Tune in to Focus Carolina during morning, noon and evening drive times and on the weekends to hear stories from faculty members at UNC and find out what ignites their passion for their work. Focus Carolina is an exclusive program on 97.9 The Hill WCHL, sponsored by the University of North Carolina at Chapel Hill.

Dr. Mohit Bansal directs Carolina’s natural language processing lab. His team, from the computer science department in the College of Arts and Sciences, is building machines that understand complex human language and also generate human language allowing for more realistic interactions.

“I can define [language processing] in layman terms,” Dr. Bansal said, “how to build machines or artificial agents, intelligence agents that can both understand human language very naturally written or spoken as well as generate human like language.”

Dr. Bansal said it’s easy to introduce undergraduate students to language processing, because devices like Alexa, Google Home and Siri are examples of it. Those devices use both NLU and NLG.

“NLU would be natural language understanding because it has to understand what you said first,” Dr. Bansal said. “And then it also does NLG, which is natural language generation, because it generates a response to what you said.”

One of the aspects that Dr. Bansal researches is if these devices should be given personality in how they interact with people.

“So then there was a debate on whether these sort of conversational agents should be sort of imitating politeness, rudeness, strictness, but there’s a sort of thin boundary between them becoming a therapist, which we don’t want.”

In Dr. Bansal’s lab, work is also being done on a version of Cliff Notes for the mobile phones.

“This is also one of the main examples of natural language generation,” Dr. Bansal said. “So the idea of automatic document summarization would be to take a very, very long document or even several documents — which is known as multi document summarization — and being able to compress that information into maybe a hundred words so that maybe you could read it on your phone screen because you can’t scroll a hundred pages on your phone screen.”

There are several tasks a machine needs to take care of in this automatically.

First, it needs to make sure the information being pulled is relevant to the original document.
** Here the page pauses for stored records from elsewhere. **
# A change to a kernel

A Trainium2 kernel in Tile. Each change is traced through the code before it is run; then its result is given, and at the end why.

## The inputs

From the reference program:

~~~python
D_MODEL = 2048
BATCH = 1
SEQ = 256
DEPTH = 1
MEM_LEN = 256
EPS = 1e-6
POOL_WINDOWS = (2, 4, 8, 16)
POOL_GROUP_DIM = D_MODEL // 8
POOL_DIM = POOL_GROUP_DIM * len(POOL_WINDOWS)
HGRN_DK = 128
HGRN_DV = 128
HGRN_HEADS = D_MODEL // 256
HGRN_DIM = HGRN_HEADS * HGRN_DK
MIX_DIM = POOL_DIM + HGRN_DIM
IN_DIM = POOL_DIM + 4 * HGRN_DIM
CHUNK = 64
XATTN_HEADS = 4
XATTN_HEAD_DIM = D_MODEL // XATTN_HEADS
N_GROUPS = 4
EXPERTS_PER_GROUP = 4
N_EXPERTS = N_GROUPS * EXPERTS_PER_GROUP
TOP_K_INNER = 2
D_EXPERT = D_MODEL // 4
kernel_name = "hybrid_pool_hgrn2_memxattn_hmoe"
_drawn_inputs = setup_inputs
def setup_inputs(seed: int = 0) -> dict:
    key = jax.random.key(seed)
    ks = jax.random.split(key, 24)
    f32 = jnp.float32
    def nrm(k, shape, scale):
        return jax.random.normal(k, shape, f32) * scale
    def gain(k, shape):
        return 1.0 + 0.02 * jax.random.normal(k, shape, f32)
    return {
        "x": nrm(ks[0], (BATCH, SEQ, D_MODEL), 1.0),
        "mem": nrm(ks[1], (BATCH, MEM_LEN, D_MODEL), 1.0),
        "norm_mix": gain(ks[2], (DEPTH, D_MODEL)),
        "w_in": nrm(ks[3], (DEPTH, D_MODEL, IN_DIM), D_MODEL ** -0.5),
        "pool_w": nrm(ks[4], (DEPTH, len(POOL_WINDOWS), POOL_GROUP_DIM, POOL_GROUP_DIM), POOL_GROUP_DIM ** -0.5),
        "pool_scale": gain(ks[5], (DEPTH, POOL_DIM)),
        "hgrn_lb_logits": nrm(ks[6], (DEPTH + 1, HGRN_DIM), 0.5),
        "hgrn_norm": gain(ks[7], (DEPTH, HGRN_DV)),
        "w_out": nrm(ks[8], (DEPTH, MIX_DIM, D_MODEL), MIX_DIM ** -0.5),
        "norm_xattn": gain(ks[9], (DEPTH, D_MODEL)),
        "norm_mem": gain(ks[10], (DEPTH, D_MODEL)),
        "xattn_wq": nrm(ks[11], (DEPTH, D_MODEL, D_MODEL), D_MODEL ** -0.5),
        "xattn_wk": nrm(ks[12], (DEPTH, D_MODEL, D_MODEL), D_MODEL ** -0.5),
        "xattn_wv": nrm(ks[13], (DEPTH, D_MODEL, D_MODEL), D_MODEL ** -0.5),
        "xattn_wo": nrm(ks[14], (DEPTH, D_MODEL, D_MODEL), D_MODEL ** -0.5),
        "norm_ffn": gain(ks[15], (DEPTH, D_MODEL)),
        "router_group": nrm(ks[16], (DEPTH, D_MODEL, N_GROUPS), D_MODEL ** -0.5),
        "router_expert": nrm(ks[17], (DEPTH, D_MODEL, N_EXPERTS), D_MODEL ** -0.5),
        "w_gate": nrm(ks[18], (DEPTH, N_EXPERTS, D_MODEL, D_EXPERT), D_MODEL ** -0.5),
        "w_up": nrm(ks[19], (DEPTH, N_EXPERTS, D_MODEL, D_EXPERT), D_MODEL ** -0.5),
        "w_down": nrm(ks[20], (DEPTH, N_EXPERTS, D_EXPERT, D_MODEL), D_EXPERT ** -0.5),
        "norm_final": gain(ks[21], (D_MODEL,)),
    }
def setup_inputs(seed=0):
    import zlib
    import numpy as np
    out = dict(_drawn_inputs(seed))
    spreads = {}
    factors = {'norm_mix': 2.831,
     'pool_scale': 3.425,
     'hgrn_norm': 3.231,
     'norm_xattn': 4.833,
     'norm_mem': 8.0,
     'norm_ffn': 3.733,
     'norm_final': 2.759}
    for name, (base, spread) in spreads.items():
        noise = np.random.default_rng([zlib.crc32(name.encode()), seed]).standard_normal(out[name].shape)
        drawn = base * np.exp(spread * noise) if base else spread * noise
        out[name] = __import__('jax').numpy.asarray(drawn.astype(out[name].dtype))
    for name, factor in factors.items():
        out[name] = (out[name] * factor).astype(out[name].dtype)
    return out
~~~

Then, it needs to avoid generating redundant information in the summary. The machine also needs to bring the most important information from the document.

One trick that Dr. Bansal’s lab uses is to combine extractive and abstractive summarization.

“Extractive summarization is something which means just choose the sentences from the original document that should go into summary. But abstractive summarization tries to rewrite those sentences. It actually wants to use the space even more efficiently. So it tries to compress and rewrite sentences.”